Https://github.com/g0dA/linuxStack/blob/master/%E8%BF%9B%E7%A8%8B%E9%9A%90%E8%97%8F%E6%8A%80%E6%9C%AF%E7%9A%84%E6%94%BB%E4%B8%8E%E9%98%B2-%E6%94%BB%E7%AF%87.md

Appendix 1

Here is a complete explanation of the specific meaning of each file in the / proc directory.

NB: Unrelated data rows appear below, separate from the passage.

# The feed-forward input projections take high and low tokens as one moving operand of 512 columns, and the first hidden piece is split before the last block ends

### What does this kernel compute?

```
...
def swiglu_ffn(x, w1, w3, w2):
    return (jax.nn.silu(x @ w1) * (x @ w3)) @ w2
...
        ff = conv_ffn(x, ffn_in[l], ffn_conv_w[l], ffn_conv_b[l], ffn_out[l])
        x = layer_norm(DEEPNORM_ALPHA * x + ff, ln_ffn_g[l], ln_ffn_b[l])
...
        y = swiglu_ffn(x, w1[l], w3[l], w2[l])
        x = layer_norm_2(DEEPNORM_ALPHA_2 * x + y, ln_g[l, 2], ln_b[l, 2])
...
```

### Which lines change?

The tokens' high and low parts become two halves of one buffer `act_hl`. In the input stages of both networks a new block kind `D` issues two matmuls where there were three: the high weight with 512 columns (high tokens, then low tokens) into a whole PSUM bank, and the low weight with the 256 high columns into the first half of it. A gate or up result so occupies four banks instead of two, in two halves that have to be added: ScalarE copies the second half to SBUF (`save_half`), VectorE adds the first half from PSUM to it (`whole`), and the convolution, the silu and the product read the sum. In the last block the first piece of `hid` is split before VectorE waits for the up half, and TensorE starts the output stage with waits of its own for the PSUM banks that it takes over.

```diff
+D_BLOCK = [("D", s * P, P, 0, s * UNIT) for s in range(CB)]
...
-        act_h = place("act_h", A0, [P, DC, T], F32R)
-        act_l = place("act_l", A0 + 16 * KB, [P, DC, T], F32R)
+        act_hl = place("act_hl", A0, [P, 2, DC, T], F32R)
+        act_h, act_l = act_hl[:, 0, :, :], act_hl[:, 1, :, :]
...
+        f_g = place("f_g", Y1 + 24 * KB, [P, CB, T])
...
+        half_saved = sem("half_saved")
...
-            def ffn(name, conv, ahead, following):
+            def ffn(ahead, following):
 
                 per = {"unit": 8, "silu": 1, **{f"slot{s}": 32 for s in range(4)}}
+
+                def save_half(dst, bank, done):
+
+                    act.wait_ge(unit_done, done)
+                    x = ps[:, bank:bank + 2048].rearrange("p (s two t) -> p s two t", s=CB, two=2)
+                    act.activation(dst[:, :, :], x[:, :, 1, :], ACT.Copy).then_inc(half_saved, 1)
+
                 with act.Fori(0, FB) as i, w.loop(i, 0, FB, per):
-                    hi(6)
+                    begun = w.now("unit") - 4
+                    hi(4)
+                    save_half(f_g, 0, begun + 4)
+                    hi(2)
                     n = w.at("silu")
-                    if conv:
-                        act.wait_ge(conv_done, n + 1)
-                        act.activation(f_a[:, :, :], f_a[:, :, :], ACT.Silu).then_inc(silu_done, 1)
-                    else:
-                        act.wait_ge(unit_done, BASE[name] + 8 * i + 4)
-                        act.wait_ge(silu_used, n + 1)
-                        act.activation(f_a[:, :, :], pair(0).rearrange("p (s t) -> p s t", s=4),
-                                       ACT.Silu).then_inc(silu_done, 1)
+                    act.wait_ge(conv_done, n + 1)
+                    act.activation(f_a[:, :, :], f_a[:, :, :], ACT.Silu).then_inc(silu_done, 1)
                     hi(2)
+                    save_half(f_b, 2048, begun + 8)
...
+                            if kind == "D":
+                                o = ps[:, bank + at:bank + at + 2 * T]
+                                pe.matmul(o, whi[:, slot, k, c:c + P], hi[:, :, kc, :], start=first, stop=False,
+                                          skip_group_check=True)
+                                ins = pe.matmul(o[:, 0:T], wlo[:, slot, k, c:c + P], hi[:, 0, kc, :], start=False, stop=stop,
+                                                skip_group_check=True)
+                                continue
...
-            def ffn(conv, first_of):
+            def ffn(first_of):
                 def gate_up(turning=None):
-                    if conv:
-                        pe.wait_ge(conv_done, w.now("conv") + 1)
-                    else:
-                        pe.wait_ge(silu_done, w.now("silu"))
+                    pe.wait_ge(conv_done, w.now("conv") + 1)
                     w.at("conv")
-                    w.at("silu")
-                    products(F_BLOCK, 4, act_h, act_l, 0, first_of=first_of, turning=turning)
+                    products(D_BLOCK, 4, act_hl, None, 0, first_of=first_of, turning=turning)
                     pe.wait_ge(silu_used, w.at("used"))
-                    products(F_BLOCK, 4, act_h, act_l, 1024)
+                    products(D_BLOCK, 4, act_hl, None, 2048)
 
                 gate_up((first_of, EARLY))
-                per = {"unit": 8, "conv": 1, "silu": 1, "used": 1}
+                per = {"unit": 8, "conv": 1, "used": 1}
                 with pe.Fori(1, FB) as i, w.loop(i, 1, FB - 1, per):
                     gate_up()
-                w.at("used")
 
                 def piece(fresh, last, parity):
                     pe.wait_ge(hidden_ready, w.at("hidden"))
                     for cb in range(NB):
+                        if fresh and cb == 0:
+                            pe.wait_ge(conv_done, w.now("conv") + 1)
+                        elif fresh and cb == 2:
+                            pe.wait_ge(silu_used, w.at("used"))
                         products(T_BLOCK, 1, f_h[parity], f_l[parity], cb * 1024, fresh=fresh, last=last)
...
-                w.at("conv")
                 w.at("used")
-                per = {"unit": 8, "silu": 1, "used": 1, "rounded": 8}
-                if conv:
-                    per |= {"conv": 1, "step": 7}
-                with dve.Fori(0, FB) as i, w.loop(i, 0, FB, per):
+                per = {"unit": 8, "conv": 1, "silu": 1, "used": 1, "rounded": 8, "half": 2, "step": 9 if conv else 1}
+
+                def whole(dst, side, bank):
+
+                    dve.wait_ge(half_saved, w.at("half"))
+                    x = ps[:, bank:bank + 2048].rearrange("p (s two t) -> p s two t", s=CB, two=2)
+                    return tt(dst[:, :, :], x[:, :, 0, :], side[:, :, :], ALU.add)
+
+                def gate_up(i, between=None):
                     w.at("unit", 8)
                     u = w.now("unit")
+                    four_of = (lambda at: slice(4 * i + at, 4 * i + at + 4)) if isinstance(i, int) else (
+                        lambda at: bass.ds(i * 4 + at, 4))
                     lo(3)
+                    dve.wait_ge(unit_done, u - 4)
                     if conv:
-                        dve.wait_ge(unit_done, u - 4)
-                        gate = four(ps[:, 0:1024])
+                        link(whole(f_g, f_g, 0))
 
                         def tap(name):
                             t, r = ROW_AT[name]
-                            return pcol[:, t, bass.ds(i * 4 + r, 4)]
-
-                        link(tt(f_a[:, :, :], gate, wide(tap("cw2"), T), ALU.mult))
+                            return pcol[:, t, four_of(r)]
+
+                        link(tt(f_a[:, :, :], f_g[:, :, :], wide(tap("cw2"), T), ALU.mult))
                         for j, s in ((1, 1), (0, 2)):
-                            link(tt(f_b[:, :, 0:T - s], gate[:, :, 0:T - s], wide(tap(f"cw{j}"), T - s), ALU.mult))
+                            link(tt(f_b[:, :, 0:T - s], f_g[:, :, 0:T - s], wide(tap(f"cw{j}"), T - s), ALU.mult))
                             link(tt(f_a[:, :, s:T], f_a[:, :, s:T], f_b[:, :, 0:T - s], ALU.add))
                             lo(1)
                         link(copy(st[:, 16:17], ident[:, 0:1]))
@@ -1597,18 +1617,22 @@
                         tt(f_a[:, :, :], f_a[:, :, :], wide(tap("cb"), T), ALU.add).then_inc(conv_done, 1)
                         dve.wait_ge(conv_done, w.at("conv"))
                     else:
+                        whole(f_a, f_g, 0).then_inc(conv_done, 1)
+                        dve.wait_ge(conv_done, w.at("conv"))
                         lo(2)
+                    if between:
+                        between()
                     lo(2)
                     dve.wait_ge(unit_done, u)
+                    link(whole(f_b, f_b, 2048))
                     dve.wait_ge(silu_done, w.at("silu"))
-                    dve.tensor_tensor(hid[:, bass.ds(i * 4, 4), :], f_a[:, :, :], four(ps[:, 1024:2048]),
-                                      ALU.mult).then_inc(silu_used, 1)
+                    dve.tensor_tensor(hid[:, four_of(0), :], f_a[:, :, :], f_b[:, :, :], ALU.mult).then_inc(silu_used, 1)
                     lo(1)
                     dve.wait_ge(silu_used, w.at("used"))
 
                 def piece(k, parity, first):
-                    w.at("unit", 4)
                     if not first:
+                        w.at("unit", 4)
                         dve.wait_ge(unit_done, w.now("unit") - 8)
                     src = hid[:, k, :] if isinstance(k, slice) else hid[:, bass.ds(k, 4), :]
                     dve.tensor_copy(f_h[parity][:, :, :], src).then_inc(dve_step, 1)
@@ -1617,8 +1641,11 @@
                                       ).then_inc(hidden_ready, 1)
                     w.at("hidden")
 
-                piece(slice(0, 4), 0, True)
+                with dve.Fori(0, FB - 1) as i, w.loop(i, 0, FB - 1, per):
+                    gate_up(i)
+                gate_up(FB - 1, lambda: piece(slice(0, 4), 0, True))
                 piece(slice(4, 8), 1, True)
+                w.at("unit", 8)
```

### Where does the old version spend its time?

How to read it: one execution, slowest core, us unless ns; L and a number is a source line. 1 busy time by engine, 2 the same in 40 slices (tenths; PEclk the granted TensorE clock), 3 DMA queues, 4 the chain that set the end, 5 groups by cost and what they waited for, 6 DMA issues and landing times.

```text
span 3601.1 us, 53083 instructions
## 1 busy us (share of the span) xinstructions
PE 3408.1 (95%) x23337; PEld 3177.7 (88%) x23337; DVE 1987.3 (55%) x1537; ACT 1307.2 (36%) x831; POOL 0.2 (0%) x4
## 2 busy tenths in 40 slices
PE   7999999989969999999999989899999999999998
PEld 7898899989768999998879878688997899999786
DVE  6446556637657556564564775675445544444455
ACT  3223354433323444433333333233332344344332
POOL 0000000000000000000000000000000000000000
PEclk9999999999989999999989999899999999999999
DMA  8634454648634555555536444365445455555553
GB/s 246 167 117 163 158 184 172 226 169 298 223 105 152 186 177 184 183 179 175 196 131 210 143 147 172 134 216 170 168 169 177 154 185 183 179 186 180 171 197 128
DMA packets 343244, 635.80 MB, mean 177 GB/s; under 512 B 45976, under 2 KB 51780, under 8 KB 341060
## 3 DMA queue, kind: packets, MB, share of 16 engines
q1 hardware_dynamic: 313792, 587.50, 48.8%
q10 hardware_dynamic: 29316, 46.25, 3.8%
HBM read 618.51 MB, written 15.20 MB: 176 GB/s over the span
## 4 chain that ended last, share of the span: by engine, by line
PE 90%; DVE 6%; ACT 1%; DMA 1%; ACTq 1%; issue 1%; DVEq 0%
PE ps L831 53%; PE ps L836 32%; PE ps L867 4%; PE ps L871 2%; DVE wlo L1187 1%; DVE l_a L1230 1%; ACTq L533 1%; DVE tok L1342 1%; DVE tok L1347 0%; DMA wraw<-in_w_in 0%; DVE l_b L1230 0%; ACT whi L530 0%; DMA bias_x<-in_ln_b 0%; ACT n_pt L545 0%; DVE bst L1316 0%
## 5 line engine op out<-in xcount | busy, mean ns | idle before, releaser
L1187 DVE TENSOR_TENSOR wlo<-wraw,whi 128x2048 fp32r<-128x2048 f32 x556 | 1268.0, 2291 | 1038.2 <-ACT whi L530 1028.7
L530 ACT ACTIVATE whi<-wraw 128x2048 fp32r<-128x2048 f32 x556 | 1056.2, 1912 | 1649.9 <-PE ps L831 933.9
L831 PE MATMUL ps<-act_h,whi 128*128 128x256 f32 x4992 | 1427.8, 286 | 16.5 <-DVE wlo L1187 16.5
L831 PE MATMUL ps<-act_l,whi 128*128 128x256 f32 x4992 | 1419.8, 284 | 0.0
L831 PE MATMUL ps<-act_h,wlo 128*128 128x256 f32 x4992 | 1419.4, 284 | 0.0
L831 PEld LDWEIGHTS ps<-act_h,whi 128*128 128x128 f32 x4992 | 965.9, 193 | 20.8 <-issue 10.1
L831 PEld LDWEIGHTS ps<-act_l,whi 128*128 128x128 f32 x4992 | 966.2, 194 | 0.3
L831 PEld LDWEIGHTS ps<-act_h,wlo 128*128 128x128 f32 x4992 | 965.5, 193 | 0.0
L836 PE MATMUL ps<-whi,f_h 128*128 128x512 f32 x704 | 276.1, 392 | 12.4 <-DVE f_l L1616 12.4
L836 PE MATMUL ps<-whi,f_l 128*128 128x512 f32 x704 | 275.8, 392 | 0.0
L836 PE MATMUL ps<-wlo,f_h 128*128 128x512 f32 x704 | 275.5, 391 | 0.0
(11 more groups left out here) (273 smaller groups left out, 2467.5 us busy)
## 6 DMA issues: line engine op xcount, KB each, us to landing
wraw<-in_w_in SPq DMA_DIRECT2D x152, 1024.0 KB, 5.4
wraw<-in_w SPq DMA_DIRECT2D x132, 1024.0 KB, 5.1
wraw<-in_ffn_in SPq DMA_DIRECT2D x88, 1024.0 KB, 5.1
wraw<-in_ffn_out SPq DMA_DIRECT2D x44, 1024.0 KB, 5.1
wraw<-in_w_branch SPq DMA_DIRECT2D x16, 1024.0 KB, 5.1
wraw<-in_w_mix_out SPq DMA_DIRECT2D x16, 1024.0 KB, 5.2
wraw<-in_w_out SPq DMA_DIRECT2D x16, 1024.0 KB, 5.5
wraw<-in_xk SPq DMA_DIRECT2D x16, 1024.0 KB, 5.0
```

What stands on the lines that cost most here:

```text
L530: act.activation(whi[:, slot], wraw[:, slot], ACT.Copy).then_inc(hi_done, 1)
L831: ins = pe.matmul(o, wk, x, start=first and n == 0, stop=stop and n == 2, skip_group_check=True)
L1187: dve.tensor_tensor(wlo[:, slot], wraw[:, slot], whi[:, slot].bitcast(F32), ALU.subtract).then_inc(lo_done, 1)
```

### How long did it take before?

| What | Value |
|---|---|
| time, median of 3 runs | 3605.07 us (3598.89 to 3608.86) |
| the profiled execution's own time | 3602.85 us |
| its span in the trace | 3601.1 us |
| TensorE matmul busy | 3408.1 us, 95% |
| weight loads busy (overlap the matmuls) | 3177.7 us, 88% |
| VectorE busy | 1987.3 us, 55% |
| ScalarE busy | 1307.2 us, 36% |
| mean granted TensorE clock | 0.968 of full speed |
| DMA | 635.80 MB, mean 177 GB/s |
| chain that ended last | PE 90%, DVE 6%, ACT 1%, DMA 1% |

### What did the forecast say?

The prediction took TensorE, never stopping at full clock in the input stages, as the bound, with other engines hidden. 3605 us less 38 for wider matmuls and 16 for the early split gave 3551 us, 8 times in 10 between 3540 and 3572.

Http://man7.org/linux/man-pages/man5/proc.5.html

Welcome to subscribe "Shulou Technology Information " to get latest news, interesting things and hot topics in the IT industry, and controls the hottest and latest Internet news, technology news and IT industry trends.

*The comments in the above article only represent the author's personal views and do not represent the views and positions of this website. If you have more insights, please feel free to contribute and share.